Conversion of hazardous waste into calcium sulfoaluminate cement: effect of alkalinity modulus on mineral composition and Fe2O3 incorporation in Ye'elimite

The production of calcium sulfoaluminate (CSA) cement using hazardous wastes can enhance its sustainability and economic benefits. Incorporating Fe₂O₃ into ye'elimite can reduce the Al₂O₃ demand in waste-based CSA cement, while the influence of alkalinity modulus (Cm) on this incorporation remains unclear. This study synthesised CSA cement clinker from hazardous wastes with varying Cm. Results show that forming inert phases like C₂AS and Fe₂SiO₄ hinders the synthesis of hydraulically active minerals, requiring a higher Cm of 1.10 to attain the highest 28-day compressive strength of 76.4 MPa.
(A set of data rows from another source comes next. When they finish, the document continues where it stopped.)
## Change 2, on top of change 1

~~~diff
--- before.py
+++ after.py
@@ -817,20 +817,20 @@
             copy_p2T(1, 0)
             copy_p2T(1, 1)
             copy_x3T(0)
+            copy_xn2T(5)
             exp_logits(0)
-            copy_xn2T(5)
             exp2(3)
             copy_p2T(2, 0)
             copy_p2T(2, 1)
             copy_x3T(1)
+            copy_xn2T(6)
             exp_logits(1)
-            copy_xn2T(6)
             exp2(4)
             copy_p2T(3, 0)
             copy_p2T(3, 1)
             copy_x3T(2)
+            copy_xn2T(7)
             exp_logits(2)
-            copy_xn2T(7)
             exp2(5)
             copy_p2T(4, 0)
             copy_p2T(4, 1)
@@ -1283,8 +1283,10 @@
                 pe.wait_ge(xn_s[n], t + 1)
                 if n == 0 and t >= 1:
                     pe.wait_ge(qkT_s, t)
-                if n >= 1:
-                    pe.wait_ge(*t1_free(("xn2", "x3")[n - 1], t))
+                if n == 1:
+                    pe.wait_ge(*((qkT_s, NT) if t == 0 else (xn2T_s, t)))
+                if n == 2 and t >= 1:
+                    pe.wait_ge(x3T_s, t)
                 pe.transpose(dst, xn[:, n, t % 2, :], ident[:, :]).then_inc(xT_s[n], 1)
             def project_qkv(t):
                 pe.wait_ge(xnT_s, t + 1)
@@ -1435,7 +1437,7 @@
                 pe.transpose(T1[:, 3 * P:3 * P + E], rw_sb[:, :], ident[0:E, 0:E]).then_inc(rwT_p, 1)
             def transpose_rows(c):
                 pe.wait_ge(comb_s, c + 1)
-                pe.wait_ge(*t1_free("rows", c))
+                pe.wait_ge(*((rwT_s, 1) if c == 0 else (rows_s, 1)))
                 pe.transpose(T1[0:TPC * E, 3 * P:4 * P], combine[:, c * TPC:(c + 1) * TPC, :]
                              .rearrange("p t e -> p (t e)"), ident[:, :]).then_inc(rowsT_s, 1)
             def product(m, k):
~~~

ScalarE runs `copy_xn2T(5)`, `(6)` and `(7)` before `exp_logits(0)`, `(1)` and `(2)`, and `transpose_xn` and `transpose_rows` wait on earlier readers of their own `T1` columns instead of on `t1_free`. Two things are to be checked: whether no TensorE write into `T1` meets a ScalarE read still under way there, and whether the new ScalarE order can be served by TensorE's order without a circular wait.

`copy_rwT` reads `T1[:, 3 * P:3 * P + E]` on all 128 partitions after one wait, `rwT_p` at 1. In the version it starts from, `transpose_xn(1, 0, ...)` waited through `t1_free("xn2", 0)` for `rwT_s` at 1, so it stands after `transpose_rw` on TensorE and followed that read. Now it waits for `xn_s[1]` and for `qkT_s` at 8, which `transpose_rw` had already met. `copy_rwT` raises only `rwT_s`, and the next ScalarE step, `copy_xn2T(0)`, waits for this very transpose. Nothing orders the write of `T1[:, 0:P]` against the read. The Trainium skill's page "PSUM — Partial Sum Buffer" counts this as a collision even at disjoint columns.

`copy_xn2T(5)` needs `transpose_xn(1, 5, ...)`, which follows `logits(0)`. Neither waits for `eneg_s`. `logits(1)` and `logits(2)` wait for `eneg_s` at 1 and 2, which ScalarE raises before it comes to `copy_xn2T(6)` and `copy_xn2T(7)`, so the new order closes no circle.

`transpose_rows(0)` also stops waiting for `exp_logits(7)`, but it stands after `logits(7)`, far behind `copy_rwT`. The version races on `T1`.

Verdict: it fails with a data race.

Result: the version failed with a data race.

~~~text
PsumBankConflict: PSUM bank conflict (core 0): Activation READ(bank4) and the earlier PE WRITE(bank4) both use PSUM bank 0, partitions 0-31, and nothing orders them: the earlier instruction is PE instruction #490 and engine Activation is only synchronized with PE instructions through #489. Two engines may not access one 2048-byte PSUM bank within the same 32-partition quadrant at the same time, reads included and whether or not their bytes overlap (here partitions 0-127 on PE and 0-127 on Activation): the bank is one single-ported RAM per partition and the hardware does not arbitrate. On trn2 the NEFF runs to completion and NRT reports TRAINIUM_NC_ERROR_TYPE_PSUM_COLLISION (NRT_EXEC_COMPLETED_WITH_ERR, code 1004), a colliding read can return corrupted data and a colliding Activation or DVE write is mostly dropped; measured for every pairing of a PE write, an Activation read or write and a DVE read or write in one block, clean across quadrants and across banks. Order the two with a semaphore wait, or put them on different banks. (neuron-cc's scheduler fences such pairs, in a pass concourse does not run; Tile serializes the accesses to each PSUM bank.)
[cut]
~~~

Additionally, increasing Cm reduces the Fe/(Al + Fe) ratio in ye'elimite, particularly in low-aluminium clinkers. This contributes to the transformation of C₄A₃$\overline{S}$-o to C₄A₃$\overline{S}$-c and the slowed hydration. However, facilitated ye'elimite formation under higher Cm and increased Al₂O₃ content in feedstock leads to more Fe₂O₃ being incorporated into ye'elimite. This study provides guidance on regulating Fe₂O₃ incorporation in the production of waste-based CSA cement clinker.